28 February 2014
PA’s Willem van Asperen, a data science specialist, is quoted in an article on Hadoop 2. The article looks at the capabilities of Hadoop and the open-source technology stack for big data analysis which has recently become bigger.
In the new version of Hadoop, MapReduce 2 is responsible for job processing, running on top of a new layer in the Hadoop stack, YARN (Yet Another Resource Negotiator), which handles resource management.
Willem comments that this new reconfiguration means programmers can run multiple applications in Hadoop, including MapReduce for batch processing of data, all sharing common resource management, provided by YARN. He says that it will make a huge difference to programmers: “The old resource manager was tuned to batch jobs: you made sure all the data was available, you ran the job and downloaded the results.”
“With YARN, you’ve got a far more open and flexible application-programming interface. This means that it is now easy for other frameworks to use the resource-management layer - not just the batch processing of MapReduce, but a whole host of online and immediate-results frameworks are underway.
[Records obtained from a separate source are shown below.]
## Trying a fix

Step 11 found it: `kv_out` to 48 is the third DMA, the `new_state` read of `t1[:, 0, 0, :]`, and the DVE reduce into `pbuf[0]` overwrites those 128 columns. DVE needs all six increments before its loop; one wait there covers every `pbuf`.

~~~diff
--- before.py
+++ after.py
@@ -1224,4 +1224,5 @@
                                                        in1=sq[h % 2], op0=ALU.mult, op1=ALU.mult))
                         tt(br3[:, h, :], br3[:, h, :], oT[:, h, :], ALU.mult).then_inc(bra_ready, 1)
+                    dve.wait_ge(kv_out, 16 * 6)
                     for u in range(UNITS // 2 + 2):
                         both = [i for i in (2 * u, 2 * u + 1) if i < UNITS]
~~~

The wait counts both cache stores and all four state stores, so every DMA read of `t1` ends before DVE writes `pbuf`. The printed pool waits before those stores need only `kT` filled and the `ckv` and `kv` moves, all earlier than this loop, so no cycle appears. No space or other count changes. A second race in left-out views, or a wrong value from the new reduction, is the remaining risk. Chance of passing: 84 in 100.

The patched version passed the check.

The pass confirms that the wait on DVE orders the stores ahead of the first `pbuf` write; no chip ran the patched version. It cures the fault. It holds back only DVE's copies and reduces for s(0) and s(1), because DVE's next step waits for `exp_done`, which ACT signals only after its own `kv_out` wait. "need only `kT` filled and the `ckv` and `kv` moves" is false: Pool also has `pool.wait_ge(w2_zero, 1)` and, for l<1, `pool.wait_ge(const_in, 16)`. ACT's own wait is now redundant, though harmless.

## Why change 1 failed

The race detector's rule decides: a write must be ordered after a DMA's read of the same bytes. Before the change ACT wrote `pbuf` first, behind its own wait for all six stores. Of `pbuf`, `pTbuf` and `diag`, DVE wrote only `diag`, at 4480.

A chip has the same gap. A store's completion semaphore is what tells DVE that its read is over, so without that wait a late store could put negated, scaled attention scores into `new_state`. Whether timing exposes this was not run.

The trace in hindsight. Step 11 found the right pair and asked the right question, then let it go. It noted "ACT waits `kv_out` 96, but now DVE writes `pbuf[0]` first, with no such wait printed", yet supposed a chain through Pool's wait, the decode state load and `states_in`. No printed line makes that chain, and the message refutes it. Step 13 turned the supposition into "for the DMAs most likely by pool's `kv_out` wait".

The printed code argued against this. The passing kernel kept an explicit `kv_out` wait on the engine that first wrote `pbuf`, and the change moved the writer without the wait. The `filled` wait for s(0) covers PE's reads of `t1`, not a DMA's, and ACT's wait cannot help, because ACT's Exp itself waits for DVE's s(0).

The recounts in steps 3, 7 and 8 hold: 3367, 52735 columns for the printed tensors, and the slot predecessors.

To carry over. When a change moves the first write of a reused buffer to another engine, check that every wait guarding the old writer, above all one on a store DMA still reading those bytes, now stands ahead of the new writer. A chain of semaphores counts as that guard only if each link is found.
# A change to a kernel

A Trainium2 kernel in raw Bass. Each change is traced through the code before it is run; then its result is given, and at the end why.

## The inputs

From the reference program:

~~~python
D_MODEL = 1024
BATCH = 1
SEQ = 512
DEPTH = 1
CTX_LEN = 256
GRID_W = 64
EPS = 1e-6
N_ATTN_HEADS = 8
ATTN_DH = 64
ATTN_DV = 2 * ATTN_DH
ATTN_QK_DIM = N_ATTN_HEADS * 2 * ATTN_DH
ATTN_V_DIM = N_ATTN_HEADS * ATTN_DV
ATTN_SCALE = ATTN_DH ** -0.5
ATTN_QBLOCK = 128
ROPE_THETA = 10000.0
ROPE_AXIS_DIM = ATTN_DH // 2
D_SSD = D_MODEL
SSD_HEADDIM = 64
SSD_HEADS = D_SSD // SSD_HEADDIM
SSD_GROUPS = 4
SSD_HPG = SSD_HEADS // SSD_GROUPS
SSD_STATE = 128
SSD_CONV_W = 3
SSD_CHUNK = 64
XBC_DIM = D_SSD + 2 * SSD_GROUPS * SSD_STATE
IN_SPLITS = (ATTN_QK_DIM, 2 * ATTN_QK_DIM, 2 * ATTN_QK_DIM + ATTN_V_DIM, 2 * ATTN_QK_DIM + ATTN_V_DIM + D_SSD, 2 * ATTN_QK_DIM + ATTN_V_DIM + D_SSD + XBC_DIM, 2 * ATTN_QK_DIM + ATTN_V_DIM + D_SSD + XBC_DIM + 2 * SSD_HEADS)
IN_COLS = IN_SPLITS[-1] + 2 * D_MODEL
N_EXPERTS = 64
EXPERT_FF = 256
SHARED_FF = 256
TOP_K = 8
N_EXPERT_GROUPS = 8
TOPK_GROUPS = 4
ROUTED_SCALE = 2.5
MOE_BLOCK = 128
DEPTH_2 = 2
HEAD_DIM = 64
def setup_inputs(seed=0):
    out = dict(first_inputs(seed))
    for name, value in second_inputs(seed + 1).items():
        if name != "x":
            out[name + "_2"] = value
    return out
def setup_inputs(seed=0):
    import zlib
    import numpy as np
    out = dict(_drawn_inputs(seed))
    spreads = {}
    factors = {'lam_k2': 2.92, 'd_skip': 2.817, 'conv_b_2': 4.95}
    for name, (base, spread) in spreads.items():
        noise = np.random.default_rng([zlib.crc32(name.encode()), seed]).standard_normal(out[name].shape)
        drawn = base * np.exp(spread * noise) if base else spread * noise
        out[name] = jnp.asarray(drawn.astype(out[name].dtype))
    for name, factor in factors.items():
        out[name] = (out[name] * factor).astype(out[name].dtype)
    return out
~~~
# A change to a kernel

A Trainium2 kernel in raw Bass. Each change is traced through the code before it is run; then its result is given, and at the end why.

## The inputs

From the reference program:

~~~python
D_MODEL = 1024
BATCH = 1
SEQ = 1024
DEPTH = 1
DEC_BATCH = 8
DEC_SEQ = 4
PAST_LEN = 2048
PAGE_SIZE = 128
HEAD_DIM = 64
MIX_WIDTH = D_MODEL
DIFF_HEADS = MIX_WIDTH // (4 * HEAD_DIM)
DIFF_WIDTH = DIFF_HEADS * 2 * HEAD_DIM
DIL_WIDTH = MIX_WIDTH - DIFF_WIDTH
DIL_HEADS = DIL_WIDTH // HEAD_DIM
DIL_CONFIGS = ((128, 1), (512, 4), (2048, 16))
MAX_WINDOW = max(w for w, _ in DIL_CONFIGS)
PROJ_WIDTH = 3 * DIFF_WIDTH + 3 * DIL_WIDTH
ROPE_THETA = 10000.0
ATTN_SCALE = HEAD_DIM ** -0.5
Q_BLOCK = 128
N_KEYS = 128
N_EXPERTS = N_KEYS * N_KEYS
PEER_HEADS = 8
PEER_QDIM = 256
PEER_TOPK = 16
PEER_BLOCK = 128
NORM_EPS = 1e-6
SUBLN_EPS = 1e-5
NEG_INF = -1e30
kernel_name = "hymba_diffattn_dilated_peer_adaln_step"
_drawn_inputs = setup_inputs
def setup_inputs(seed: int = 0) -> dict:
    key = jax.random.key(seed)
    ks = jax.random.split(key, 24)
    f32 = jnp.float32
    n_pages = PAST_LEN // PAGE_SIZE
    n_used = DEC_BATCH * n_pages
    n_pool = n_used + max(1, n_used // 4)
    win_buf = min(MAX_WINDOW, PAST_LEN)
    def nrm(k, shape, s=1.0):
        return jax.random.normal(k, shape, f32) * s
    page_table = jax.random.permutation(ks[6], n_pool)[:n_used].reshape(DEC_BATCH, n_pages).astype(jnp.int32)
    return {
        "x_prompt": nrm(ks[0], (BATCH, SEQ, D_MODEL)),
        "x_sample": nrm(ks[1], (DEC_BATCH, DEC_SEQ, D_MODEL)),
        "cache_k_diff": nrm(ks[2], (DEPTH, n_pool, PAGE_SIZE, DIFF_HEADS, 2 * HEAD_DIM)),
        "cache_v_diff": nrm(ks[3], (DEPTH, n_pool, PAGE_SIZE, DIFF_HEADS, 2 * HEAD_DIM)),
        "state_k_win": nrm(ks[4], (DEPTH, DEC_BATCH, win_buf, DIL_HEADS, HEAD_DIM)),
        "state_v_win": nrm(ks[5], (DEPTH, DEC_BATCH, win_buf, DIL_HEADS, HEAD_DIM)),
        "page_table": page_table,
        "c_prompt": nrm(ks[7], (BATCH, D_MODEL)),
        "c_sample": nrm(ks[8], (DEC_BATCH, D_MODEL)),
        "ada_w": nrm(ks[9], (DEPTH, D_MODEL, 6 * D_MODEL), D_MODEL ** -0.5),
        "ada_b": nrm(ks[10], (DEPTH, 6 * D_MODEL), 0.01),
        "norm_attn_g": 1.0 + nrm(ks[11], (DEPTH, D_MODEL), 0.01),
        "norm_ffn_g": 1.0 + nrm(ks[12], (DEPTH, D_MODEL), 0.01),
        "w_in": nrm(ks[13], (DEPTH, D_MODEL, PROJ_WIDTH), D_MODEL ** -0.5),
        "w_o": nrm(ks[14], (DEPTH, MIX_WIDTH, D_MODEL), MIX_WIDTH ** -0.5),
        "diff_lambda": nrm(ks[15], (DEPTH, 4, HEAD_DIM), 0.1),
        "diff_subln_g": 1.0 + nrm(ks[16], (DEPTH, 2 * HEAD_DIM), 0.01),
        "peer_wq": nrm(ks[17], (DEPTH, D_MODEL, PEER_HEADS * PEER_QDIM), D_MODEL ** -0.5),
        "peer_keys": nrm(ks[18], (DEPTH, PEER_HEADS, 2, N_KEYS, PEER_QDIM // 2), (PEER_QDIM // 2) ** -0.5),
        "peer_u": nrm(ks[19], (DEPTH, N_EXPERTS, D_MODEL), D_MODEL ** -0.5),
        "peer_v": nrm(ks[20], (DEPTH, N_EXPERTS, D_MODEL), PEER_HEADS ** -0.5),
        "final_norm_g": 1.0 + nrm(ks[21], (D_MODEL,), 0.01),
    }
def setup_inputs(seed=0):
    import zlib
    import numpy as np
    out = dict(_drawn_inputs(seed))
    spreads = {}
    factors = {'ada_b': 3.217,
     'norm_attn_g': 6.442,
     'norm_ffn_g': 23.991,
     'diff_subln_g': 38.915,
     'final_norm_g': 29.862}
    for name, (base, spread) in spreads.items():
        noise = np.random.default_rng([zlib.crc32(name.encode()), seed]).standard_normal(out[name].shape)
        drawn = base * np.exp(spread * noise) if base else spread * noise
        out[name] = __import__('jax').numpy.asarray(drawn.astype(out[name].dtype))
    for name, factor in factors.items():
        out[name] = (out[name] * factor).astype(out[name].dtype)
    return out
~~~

They run on top of Hadoop, but give the user the immediate response that is vital to many use cases.”
Willem goes on to say that changes to the Hadoop Distributed File System (HDFS) – also included in Apache Hadoop 2 – provide new failover capabilities, for better availability of the stack. “All of a sudden, Hadoop has become a platform for fault-tolerant, resilient, online big-data analysis - it’s a big step forward,” he says.